Semantic role labeling is the task of determining what the arguments of a verb are. For instance, in “The lion ate the deer,” the verb “ate” has two semantic roles: the agent (the lion) who does the eating, and the patient (the deer) who was eaten. The roles stay the same even if the syntax changes; in “the deer was eaten by the lion,” the deer is now the syntactic subject of “was eaten,” but it is still the patient in terms of semantic roles.

This paper takes as input a bunch of parsed sentences and essentially does some clustering on all of the verb arguments to try to figure out which ones correspond to the same semantic role. They arguments that they cluster have two components: the syntax in which the argument appeared (for instance, they use “ACT:LEFT:SBJ” to mean “governed by an active verb, on the left of the verb, and the parse tells me this is the subject”), and the head word of the argument (which hopefully tells you something of the semantics). Separating the syntactic decision from the semantic one like this seems to be a pretty good idea.
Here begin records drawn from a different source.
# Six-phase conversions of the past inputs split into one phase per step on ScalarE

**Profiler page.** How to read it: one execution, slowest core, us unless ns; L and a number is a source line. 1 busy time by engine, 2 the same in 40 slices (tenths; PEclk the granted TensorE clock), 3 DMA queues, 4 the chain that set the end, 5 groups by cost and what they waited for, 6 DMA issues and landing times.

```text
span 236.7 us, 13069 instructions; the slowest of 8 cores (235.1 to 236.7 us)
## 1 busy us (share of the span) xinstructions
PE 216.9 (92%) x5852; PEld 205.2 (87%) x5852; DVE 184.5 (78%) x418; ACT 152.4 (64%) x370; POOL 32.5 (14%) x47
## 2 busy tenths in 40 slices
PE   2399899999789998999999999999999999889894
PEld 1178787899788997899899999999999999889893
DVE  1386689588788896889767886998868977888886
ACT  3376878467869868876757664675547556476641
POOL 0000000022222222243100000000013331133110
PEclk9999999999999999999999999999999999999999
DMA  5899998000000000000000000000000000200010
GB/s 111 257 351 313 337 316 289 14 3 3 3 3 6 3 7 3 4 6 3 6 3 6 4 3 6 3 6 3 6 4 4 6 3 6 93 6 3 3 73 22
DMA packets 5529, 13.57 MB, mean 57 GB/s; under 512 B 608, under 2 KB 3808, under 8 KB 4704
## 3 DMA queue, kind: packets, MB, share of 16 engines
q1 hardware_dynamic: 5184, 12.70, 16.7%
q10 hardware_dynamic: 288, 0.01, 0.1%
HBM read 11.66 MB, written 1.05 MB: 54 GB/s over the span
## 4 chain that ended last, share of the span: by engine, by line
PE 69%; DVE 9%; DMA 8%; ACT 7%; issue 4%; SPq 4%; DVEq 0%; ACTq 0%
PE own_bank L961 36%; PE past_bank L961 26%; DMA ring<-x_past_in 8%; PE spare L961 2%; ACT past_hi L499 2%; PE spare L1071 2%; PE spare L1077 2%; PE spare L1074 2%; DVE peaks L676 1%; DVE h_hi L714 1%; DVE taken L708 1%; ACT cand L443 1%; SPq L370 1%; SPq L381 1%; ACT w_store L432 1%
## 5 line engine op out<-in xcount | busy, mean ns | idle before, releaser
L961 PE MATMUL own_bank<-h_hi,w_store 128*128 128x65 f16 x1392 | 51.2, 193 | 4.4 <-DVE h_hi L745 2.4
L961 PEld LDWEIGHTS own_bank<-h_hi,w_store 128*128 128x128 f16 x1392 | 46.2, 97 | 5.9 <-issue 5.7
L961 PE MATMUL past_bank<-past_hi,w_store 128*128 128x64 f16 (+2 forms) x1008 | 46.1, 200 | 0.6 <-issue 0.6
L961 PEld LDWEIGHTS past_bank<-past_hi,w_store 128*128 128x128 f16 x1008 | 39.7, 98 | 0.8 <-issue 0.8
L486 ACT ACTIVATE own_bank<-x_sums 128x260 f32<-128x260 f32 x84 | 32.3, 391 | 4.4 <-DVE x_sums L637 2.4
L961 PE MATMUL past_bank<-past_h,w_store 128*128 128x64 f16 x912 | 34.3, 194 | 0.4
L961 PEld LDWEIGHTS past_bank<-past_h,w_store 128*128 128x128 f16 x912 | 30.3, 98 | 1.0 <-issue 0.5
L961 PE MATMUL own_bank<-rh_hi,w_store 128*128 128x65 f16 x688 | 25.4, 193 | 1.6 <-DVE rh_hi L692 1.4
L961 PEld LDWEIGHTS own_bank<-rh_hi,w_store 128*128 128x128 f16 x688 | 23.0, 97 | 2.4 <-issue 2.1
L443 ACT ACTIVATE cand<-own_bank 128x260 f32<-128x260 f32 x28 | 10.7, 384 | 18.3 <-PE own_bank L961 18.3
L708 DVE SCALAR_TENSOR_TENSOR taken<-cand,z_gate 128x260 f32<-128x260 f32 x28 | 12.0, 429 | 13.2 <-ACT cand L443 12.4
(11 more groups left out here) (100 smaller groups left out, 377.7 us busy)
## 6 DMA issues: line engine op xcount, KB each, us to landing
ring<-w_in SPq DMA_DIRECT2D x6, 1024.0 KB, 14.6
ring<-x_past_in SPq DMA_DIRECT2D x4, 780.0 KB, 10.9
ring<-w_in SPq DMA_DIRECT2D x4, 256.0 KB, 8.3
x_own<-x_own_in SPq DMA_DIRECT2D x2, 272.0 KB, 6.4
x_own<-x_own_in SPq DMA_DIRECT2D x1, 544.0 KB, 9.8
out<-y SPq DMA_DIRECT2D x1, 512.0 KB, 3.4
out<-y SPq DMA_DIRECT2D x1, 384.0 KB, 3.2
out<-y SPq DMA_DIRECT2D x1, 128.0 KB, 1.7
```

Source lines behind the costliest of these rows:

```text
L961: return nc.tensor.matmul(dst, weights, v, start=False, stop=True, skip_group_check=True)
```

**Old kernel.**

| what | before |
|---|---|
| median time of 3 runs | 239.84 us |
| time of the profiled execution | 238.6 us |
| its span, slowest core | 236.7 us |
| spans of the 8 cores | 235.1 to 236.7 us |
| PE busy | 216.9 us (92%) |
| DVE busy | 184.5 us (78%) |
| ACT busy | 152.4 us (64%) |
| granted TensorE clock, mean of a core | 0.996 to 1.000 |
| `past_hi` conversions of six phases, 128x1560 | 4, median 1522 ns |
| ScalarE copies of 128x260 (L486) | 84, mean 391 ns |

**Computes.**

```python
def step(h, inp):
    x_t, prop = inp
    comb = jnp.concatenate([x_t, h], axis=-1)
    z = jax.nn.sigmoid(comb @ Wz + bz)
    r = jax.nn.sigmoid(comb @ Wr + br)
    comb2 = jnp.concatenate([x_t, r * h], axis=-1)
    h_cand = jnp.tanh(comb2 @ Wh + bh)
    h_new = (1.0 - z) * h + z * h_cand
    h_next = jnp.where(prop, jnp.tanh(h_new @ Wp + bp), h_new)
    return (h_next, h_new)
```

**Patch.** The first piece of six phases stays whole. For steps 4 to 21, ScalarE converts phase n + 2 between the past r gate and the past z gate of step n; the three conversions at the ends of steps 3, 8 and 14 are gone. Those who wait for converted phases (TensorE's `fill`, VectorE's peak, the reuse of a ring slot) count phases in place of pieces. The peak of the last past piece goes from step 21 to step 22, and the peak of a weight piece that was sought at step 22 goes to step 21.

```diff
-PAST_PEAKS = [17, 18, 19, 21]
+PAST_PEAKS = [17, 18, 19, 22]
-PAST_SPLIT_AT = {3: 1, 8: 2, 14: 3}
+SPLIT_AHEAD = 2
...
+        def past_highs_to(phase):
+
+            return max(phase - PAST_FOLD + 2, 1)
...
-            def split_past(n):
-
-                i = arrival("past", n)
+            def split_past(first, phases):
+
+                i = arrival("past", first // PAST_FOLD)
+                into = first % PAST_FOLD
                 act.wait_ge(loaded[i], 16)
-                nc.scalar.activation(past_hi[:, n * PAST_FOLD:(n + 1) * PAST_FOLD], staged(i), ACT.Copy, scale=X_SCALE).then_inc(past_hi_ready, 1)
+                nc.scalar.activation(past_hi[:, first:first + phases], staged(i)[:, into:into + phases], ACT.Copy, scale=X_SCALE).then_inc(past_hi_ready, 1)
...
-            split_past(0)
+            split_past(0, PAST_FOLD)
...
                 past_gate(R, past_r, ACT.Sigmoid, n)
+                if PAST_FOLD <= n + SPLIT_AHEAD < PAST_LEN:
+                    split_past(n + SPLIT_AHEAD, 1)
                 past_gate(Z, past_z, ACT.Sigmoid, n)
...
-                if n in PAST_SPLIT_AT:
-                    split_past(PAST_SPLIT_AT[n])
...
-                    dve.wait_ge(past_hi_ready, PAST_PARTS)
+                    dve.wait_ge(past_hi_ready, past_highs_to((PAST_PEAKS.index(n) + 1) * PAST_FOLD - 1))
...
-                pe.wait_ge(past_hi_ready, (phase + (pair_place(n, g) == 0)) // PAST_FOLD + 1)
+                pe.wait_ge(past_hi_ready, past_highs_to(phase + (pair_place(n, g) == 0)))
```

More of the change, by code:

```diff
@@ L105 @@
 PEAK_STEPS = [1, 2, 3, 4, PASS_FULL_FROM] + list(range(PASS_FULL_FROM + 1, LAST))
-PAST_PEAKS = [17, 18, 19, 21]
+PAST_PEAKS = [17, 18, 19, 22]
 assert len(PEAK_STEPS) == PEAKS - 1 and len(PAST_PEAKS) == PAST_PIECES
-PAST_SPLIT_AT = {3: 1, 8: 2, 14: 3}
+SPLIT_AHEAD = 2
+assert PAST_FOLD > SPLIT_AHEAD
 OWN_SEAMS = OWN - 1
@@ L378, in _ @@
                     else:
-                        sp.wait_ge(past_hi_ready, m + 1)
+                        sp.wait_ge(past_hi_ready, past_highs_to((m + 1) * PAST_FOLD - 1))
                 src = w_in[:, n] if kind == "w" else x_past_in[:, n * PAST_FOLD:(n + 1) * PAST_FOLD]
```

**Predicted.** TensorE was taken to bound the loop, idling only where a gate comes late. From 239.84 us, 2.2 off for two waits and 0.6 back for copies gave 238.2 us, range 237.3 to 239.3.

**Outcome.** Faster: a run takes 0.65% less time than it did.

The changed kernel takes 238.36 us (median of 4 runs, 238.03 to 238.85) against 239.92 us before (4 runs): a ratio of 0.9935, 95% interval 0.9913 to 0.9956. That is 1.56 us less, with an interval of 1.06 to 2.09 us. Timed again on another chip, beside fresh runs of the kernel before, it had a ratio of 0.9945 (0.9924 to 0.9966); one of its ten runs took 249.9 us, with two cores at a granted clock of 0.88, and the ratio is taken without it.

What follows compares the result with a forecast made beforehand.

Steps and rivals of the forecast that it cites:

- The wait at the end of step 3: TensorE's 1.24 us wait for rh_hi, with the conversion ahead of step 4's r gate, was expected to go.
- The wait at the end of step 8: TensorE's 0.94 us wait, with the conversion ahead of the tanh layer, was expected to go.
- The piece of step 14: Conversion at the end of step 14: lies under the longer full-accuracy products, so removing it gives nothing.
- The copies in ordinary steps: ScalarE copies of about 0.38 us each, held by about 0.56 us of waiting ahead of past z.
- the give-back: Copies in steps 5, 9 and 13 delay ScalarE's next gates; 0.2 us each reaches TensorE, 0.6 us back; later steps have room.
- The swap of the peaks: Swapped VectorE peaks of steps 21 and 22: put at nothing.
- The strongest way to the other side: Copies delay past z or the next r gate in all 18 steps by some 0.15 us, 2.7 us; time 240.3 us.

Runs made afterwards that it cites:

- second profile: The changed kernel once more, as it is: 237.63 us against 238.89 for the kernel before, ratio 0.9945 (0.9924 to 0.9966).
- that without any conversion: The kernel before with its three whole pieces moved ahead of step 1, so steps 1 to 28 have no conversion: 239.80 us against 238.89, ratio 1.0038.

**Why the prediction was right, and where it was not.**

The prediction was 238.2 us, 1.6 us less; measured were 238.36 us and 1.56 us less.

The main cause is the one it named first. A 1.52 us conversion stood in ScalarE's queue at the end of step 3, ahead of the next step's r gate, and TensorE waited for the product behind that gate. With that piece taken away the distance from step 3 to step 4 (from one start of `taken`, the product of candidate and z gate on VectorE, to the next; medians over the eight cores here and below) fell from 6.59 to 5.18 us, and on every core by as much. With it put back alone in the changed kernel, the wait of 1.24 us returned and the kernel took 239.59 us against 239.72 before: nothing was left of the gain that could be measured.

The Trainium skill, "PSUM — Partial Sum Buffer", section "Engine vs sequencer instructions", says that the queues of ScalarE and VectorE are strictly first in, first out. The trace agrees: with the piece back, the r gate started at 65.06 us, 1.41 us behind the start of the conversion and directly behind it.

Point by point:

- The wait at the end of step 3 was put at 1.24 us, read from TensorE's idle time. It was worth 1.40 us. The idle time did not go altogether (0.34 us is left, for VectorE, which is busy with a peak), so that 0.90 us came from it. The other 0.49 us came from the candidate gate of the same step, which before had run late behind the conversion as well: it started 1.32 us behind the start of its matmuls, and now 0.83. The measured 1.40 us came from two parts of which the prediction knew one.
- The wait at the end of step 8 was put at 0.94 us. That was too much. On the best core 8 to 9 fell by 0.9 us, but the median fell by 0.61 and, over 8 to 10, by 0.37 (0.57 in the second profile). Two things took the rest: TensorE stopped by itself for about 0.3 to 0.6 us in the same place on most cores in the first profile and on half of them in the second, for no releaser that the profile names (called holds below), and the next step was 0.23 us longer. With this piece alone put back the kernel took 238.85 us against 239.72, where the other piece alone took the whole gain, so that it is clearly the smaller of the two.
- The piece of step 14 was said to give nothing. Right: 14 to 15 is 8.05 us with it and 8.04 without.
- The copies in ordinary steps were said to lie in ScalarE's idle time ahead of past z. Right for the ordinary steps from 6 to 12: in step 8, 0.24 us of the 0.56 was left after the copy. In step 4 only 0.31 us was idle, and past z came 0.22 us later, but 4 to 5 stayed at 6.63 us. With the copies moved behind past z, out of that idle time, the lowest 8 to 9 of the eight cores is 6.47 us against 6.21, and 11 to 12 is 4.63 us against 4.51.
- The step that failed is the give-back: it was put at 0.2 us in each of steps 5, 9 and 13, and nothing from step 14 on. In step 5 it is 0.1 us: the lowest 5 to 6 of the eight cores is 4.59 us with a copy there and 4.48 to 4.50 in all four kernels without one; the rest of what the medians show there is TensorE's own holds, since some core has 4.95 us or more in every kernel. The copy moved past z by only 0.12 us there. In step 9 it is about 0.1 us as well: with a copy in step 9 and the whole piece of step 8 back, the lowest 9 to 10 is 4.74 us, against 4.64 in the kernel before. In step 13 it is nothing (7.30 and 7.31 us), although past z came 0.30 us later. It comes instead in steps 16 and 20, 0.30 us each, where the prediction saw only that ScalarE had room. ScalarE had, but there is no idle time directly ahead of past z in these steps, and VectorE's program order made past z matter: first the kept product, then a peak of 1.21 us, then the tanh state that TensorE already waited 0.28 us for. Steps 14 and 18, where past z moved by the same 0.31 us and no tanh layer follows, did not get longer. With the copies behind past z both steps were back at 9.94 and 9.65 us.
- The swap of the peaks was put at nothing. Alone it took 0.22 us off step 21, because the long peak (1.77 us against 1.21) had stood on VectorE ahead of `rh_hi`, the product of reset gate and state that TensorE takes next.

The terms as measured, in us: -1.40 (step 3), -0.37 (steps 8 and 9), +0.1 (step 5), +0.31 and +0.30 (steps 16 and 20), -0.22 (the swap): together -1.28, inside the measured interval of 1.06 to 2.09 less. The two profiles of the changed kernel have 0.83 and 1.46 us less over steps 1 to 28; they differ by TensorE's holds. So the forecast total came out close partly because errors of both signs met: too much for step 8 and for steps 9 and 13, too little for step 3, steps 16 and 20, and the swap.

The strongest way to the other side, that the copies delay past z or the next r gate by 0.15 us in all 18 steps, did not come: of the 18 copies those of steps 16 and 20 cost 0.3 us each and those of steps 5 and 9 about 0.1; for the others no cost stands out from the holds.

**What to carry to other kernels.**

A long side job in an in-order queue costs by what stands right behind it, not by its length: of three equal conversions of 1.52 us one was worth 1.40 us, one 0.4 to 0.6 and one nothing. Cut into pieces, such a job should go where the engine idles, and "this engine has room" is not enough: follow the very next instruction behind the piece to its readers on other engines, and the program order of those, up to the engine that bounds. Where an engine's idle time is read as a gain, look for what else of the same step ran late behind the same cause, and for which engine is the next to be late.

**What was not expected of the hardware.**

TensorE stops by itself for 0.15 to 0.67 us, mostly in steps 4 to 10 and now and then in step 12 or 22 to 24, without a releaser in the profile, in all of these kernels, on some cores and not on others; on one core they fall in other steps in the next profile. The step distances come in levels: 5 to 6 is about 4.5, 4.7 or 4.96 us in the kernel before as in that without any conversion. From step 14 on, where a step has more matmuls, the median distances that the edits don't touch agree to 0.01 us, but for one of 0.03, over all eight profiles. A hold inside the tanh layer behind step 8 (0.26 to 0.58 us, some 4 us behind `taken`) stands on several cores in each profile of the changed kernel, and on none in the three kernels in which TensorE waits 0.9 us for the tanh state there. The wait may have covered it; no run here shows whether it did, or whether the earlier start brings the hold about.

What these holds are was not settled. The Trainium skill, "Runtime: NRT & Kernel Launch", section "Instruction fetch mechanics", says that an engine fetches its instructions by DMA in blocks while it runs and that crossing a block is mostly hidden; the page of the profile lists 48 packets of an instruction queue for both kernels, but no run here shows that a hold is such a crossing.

In the first model they presented, they used a CRP to do the clustering, modeling each predicate independently. They also presented a version that uses a distance-dependent CRP, and they induce the distances using block coordinate ascent between the partitioning and the distance matrix (inducing the distances was pretty cool).

Their results were quite good for an unsupervised system (though so was previous work - I suppose semantic role labeling is an easier problem than I thought it was?). Using “purity” and “collocation” as unsupervised surrogates of precision and recall, they report an F1 of 83 (the best previously published result was 80.1).